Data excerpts
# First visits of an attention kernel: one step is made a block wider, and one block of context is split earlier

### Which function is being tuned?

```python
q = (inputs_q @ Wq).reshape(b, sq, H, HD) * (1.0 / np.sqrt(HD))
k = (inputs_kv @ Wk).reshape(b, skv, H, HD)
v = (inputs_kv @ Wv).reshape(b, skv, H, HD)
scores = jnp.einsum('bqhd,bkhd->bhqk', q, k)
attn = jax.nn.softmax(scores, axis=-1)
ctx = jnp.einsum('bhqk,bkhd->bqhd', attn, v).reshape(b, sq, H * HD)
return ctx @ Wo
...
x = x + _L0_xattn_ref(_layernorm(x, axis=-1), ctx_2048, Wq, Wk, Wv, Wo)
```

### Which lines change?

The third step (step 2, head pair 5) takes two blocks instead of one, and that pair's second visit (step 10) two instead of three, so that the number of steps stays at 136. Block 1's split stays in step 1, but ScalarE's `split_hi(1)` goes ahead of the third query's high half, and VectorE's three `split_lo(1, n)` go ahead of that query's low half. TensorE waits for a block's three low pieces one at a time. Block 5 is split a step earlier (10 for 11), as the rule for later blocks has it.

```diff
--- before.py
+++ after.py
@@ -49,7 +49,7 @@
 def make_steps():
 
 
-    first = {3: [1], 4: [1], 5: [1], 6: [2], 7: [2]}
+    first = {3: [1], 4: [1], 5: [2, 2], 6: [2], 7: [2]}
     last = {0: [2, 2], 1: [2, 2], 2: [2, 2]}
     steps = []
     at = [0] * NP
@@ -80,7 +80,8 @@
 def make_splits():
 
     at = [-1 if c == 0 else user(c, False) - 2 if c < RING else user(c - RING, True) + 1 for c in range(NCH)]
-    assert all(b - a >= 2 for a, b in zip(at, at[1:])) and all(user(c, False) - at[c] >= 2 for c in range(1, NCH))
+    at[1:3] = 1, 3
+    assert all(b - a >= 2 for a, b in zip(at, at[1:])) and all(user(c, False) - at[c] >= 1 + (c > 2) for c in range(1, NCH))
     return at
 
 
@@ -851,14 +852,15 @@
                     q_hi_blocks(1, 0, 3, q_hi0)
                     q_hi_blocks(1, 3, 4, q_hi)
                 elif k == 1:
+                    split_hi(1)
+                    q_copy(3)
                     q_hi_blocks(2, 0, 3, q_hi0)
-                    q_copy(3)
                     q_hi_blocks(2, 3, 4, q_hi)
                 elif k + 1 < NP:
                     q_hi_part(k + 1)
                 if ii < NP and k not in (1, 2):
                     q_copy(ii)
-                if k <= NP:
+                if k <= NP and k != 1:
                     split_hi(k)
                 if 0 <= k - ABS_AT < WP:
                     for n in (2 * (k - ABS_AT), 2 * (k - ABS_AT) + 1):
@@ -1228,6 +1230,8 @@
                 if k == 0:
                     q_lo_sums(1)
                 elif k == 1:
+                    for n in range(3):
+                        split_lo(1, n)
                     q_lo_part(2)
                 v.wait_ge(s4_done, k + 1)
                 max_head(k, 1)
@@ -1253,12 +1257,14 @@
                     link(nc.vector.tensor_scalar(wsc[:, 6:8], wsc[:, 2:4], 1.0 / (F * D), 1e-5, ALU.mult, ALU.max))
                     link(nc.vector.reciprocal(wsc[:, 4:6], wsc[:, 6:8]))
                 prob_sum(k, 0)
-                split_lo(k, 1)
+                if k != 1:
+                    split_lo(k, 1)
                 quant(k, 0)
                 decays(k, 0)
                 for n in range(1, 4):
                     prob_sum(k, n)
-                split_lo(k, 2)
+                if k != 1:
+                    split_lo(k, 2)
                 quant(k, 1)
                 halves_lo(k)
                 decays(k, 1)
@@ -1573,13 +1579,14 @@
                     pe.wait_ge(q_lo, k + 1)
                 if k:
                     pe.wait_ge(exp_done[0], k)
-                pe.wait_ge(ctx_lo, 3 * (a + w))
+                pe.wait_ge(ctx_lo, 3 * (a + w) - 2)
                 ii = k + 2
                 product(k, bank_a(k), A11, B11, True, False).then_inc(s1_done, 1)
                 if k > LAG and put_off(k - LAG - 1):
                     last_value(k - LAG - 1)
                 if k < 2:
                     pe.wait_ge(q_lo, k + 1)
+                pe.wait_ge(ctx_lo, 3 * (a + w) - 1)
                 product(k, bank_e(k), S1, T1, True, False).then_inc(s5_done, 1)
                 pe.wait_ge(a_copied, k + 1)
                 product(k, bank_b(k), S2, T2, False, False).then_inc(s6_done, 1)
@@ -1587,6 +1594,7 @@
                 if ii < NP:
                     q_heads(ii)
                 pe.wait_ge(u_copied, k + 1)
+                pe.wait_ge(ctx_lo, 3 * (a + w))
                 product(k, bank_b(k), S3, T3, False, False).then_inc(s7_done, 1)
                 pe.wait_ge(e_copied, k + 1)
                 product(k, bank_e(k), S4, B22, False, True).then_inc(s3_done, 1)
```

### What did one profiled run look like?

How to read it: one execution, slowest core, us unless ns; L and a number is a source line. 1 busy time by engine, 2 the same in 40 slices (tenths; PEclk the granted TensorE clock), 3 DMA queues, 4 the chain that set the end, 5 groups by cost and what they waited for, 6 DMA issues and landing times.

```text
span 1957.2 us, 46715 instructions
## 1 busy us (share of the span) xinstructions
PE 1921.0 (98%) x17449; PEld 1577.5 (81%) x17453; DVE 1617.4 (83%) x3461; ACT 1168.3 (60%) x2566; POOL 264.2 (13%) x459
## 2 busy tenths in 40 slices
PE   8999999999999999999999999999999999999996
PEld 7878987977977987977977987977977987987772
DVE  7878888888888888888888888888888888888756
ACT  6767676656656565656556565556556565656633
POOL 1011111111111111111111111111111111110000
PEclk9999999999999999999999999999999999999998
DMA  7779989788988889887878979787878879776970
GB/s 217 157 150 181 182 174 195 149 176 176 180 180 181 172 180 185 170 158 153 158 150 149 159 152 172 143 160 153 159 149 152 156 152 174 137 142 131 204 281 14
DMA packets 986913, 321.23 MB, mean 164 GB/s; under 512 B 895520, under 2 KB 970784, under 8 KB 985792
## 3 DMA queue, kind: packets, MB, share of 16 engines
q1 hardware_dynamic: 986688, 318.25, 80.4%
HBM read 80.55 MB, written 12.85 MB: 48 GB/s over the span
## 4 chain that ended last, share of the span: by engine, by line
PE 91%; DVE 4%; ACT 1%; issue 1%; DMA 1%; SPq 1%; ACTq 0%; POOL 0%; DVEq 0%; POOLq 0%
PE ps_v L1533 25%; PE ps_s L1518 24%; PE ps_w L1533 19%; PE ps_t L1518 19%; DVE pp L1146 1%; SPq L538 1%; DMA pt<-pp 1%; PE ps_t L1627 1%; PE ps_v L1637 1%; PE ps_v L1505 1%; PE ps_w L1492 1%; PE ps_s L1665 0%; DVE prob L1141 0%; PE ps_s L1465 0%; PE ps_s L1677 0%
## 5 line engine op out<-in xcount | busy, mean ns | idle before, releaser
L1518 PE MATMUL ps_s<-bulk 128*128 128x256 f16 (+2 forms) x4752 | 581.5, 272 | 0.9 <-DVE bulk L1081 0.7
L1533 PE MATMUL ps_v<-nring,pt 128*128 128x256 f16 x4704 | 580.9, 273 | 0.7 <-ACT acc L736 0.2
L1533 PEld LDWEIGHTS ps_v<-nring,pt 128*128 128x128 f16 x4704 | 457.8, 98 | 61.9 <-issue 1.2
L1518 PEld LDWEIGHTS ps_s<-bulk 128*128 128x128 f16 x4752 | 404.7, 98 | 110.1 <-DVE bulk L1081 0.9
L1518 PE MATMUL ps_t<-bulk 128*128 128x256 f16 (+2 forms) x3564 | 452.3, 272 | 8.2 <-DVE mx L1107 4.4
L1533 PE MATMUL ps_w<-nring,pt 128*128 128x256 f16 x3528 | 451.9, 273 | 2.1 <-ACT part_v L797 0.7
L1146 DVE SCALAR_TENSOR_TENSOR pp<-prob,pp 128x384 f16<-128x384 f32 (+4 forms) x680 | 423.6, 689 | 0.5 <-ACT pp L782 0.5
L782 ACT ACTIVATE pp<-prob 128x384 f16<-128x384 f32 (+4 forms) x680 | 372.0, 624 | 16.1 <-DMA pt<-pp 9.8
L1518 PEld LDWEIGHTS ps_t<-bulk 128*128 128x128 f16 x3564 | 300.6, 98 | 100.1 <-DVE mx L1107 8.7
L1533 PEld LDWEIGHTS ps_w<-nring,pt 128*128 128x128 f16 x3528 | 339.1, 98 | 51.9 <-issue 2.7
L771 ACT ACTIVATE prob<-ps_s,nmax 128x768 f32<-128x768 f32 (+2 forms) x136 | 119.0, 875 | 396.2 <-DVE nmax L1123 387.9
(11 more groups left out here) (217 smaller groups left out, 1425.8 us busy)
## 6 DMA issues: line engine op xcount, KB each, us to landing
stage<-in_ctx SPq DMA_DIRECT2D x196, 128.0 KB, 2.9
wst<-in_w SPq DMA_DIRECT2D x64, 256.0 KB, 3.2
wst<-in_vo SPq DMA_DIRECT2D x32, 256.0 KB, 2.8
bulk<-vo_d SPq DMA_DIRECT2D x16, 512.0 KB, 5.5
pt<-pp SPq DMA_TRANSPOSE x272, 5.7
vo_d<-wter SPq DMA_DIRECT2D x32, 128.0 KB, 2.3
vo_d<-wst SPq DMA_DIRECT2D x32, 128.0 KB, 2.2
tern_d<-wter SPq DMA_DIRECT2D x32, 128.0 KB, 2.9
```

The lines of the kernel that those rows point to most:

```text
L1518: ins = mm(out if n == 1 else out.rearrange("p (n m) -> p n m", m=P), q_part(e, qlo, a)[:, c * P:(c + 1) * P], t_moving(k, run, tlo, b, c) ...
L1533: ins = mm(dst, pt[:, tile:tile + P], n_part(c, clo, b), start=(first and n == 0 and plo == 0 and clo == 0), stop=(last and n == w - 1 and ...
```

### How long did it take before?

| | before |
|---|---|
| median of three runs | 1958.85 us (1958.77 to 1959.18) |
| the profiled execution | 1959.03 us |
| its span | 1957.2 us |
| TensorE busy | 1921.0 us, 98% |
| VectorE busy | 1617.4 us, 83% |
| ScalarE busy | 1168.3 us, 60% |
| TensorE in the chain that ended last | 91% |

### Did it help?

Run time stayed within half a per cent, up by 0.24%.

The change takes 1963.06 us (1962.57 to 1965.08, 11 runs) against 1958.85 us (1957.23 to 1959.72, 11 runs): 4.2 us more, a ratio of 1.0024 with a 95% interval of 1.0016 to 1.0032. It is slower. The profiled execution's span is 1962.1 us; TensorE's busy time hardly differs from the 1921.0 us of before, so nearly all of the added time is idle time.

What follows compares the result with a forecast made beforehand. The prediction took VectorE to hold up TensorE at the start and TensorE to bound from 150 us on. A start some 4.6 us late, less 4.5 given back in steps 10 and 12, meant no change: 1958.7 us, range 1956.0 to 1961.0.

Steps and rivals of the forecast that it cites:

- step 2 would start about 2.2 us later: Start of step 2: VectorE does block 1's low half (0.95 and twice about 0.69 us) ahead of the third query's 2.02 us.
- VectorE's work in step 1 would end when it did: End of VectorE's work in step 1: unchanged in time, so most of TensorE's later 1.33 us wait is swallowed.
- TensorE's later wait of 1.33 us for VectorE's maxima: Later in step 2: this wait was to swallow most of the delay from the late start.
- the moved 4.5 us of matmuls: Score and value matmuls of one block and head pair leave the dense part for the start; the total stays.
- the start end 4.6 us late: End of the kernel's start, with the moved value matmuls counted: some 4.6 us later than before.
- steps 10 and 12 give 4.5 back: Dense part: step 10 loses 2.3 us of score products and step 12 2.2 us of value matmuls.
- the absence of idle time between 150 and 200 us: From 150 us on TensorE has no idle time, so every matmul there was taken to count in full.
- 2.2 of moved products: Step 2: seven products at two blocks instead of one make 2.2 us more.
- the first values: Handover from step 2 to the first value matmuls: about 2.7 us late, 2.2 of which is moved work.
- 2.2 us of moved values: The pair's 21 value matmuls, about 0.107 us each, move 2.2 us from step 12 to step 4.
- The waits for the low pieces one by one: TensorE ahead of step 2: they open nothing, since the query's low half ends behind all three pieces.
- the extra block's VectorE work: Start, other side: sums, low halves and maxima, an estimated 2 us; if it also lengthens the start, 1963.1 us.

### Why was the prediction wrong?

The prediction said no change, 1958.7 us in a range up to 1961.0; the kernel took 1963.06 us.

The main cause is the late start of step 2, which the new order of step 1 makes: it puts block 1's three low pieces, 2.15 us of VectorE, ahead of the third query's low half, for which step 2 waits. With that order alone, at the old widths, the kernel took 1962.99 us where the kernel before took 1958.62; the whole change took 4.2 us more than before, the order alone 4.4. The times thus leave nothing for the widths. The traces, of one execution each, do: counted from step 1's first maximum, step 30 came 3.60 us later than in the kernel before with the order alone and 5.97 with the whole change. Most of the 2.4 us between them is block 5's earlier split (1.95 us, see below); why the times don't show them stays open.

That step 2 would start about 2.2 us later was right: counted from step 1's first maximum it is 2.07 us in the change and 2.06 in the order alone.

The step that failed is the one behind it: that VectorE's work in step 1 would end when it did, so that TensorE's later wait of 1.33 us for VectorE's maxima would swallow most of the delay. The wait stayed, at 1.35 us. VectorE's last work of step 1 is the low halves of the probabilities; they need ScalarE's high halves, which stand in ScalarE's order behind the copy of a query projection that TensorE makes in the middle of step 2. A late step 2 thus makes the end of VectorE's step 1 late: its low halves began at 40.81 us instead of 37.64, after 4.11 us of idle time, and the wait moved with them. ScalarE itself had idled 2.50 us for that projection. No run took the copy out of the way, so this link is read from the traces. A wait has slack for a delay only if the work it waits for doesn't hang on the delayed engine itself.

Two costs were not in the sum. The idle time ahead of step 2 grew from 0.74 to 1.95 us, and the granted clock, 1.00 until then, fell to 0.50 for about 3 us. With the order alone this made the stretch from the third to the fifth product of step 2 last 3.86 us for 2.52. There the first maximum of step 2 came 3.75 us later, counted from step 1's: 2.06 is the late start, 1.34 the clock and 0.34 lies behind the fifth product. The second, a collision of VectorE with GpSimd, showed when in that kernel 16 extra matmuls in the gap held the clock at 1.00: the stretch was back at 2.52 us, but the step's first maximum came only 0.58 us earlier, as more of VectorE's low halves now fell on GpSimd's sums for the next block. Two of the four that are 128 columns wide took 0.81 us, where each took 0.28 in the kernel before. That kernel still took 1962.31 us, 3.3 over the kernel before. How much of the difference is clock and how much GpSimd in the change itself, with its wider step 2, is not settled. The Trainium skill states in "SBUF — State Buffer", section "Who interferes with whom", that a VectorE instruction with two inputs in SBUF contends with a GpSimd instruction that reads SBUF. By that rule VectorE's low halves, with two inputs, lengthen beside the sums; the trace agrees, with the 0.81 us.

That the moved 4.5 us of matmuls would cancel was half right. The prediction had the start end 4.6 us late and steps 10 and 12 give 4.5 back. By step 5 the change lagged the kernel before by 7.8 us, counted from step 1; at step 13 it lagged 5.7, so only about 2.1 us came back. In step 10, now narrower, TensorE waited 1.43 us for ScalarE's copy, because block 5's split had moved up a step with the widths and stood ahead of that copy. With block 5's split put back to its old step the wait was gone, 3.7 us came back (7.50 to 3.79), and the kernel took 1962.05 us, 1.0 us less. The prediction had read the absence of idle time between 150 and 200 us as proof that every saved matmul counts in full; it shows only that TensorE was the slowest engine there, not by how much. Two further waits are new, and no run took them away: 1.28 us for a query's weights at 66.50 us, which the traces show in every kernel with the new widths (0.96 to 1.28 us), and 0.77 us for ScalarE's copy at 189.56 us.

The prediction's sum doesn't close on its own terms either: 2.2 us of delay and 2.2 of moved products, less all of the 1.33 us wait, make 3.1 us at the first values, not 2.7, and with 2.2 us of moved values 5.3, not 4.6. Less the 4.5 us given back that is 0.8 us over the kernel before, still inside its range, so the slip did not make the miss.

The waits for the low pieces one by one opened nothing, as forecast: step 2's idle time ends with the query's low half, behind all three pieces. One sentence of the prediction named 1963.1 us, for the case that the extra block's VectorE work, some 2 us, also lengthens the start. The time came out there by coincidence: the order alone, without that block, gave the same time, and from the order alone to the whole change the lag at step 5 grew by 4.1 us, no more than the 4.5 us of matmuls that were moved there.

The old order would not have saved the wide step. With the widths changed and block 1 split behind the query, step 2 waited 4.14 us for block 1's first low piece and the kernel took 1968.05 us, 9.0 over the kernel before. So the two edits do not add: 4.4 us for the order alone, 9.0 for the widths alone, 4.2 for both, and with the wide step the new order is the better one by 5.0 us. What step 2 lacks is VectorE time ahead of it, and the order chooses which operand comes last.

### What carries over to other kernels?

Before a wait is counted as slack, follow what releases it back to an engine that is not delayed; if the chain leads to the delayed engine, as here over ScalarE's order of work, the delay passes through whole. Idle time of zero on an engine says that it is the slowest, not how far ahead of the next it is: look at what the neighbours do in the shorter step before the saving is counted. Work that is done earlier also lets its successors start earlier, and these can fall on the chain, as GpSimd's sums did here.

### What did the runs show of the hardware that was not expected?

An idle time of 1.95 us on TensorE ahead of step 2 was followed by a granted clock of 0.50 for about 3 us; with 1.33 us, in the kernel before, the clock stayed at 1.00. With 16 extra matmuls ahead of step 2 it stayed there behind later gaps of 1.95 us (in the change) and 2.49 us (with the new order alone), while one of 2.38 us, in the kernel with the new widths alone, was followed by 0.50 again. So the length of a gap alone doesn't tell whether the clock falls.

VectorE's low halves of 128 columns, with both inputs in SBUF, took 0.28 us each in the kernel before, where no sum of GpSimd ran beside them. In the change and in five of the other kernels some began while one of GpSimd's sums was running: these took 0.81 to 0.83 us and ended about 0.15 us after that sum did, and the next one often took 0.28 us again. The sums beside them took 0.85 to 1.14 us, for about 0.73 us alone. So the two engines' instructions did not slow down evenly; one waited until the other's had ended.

▸ **What you will do**
Filter the data, keeping only the lines that contain "bkhd".

▸ **Solution for this exercise**
scores = jnp.einsum('bqhd,bkhd->bhqk', q, k)
ctx = jnp.einsum('bhqk,bkhd->bqhd', attn, v).reshape(b, sq, H * HD)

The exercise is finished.